Окошко неожиданно распахнулось со звоном, наружу высунулась по пояс сестра и закричала истошно на всю деревню:
– Это вы, уроды, зря небо коптите! Пьете, варвары,
– Заткнись, Верка, дай отдохнуть, – вяло урезонивал Григорий, но язык плохо слушался его. – Чего кричишь-то?.. Разоралась, худоба. На всю деревню хай. Иль мужик плохо шпаклюет?..
– А ну вас, дураки. У вас все одно на уме, – смутилась Вера, заломив голову, всмотрелась в дальний окраек Жабок. – Проспали Тему-то, пьяницы... Уже приехал...
Сизый голубь сорвался с гребня крыши и с плачущим гульканьем полетел к машине, откуда вытаскивали гроб...

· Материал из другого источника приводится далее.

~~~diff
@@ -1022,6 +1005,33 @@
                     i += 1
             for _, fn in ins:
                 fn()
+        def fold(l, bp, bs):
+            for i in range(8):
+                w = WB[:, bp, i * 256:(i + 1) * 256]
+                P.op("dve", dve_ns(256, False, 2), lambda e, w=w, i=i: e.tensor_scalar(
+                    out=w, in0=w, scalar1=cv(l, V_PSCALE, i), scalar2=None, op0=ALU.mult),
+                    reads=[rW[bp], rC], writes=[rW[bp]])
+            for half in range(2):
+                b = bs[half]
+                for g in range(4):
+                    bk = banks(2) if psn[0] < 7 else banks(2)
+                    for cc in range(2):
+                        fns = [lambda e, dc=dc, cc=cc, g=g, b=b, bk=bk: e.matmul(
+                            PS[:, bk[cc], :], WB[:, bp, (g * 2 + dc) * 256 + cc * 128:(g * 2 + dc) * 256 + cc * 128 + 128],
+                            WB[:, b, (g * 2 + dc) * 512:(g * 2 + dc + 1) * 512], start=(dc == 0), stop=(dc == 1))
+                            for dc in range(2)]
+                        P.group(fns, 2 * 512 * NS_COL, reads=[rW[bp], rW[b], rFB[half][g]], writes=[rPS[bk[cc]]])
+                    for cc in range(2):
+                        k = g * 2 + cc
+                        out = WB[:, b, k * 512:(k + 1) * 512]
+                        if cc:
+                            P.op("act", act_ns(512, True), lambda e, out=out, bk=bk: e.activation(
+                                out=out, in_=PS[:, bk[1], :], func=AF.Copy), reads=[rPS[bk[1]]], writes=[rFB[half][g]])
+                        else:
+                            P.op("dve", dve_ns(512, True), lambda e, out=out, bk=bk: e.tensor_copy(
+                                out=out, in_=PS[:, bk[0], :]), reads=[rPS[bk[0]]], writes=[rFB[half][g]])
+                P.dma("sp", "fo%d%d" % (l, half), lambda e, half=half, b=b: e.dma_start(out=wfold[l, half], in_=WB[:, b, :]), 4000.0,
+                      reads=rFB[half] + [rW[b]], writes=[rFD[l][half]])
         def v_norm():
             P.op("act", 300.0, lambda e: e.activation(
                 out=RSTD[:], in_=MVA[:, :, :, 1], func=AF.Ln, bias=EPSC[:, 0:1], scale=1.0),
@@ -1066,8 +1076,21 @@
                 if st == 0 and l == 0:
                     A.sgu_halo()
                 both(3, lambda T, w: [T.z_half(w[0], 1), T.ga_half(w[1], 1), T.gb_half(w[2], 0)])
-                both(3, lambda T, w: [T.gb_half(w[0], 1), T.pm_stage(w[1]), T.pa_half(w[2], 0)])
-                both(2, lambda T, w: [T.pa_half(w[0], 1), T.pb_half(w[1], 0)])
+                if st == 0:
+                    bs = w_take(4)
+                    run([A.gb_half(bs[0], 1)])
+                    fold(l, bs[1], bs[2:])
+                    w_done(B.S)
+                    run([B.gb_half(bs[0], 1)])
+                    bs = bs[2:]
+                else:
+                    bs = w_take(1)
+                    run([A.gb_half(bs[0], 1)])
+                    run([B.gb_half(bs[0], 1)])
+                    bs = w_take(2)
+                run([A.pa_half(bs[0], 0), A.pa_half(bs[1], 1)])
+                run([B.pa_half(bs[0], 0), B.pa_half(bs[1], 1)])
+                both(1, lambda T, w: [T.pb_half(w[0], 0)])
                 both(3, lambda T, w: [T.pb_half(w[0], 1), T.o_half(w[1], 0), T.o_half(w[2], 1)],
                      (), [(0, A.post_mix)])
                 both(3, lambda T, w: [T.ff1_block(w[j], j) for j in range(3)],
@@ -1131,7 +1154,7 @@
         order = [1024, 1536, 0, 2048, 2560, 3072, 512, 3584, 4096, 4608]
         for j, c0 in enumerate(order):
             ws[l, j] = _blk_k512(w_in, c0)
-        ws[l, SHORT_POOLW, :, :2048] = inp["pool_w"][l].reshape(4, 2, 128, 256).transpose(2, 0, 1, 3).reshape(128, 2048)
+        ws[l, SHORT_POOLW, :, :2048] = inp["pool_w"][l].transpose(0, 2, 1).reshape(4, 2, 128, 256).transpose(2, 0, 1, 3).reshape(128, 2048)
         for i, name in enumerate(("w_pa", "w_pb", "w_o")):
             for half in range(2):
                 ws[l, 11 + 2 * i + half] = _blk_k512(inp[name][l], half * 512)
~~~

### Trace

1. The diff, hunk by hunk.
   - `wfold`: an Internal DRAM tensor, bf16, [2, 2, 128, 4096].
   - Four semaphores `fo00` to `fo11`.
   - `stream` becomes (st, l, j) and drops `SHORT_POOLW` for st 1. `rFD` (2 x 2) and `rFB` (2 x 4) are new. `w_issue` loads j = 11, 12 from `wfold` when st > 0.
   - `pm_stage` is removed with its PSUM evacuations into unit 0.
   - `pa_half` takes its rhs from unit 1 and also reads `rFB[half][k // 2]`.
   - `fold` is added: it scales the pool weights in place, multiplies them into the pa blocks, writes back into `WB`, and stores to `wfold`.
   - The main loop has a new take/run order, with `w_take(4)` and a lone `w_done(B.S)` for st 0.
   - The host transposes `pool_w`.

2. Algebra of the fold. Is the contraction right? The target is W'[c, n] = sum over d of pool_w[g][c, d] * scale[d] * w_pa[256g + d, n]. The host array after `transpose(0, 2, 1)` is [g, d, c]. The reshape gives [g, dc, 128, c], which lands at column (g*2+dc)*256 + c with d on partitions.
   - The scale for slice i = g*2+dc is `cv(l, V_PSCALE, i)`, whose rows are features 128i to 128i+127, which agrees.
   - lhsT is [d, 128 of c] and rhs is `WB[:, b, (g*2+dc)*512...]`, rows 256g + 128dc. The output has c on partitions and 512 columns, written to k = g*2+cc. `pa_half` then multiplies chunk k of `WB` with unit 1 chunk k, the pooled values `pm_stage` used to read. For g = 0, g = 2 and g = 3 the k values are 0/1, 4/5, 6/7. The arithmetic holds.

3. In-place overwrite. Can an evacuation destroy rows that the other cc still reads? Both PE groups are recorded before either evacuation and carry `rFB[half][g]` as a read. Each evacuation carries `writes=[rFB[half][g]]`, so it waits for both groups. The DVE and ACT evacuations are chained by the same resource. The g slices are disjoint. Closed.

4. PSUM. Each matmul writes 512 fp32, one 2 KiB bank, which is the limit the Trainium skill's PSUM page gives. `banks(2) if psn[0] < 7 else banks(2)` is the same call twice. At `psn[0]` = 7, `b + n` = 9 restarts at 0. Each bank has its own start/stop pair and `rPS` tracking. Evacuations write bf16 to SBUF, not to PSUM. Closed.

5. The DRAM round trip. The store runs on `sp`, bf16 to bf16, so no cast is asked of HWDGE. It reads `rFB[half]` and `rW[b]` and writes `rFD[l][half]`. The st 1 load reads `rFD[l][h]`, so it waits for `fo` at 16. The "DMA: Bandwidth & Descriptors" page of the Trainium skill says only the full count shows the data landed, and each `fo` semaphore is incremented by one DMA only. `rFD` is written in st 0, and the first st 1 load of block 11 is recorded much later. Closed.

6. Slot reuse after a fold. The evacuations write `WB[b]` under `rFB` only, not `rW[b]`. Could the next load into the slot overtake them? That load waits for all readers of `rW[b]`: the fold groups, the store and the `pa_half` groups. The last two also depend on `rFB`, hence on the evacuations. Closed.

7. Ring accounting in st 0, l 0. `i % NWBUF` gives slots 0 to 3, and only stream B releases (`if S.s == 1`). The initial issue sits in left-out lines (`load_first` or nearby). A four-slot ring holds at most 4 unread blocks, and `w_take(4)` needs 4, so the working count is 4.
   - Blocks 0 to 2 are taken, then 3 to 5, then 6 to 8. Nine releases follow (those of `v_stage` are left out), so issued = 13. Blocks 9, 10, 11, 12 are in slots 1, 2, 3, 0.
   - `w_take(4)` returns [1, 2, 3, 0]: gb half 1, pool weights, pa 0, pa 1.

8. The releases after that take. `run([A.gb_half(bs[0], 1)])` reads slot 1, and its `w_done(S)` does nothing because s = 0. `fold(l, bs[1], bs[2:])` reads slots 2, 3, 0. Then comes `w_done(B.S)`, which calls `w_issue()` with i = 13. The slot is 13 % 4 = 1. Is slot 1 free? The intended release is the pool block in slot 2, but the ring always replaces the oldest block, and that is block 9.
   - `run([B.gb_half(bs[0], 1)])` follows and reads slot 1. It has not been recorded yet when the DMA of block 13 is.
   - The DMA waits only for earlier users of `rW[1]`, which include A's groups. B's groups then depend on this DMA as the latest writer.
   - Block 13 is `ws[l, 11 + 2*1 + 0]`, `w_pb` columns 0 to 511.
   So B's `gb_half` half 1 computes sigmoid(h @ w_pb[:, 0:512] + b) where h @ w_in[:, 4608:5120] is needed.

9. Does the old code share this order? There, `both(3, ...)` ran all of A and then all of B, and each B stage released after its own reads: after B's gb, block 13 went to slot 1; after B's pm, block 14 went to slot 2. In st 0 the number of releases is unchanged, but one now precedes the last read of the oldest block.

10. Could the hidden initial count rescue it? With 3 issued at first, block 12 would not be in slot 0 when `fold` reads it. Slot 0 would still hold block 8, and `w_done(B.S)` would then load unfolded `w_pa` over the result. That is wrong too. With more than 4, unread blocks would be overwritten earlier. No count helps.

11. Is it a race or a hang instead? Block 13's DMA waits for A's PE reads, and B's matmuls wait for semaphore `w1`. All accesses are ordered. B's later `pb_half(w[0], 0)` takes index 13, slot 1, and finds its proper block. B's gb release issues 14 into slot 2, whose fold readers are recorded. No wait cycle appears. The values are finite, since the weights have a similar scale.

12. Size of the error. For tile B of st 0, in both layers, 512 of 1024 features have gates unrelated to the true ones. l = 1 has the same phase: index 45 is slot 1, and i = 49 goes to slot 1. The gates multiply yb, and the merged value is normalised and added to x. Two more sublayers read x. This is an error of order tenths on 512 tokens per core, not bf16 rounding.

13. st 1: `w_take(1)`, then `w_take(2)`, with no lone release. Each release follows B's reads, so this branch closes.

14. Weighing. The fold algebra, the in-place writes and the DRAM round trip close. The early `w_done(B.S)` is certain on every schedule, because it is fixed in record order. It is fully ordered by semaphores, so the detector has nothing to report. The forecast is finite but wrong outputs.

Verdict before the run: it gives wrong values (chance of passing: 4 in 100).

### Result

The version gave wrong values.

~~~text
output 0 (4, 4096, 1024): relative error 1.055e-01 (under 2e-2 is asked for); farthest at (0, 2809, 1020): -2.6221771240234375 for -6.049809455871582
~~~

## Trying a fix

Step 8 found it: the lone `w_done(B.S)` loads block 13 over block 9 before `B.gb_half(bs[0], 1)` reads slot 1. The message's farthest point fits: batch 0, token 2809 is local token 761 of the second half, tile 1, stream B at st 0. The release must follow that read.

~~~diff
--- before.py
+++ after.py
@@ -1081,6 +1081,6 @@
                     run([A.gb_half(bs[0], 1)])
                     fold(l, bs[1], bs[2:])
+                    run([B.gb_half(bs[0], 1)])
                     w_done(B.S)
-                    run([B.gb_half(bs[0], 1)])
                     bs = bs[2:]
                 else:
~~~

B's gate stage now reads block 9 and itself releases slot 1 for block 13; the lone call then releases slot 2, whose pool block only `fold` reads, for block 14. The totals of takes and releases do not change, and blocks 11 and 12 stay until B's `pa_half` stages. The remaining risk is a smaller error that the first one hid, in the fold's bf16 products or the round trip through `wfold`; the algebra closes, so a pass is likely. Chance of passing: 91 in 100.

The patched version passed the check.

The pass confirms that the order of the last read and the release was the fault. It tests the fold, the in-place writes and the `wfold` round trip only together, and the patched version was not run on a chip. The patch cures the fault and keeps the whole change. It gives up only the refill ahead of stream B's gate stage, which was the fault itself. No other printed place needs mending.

Закопали Гавроша, зарыли хозяина здешних болот и лесов; больше не бегивать ему по охотничьим ухожьям, скрадывая кабана и лося, не леживать ночами у костерка под еловым выворотнем, сунув под бок полу тощей фуфайчонки, не дудеть протяжливо в ствол ружья, снимая русскую гончую с заячьего петлистого следа, не слушивать заливистых баек в хмельном гурту мужиков, съехавшихся на облавы, не встречать росных золотистых восходов и не провожать огнистых перьевых закатов, не пивать горькой водочки, закусывая луковым пером, схватывая сердцем первый внутренний жар, сначала плывущий по чревам вниз, а потом желанно ударяющий в голову какой-то медовой неповторимой истомой, от которой нестерпимо устаешь через неделю, как от тяжелой хвори, но через пару дней, отоспавшись, хочется уже заново окунуться в гибельные миражи, по невидимой лествице охотно опускаясь в бездны небытия... Как странно смотреть внутренним оком на череду людей, лишь на мгновение встречающихся друг с другом, когда одни, ломая ногти, усердно взбираются в небо к Господу, другие по той же лествице с такой же страстью опускаются вниз к дьяволу, в смрадные провалища... У пьяницы, сознательно убивающего жизнь, наверное, есть какой-то символ своей веры, похожий на очарование смертью, иль им управляет уверенность, что он непременно вернется на землю?.. Это, наверное, здорово – умереть, не чая уж и родиться, а потом снова, подобно рыбе, всплыть под солнце из водяного кружала. И вот таким образом подвигнуть себя множество раз к невообразимому воскрешению, не пугаясь остаться у диавола в штрафниках, но удивляясь лишь, как только терпит организм такую неимоверную натугу, будто выкован он из сверхпрочных металлов.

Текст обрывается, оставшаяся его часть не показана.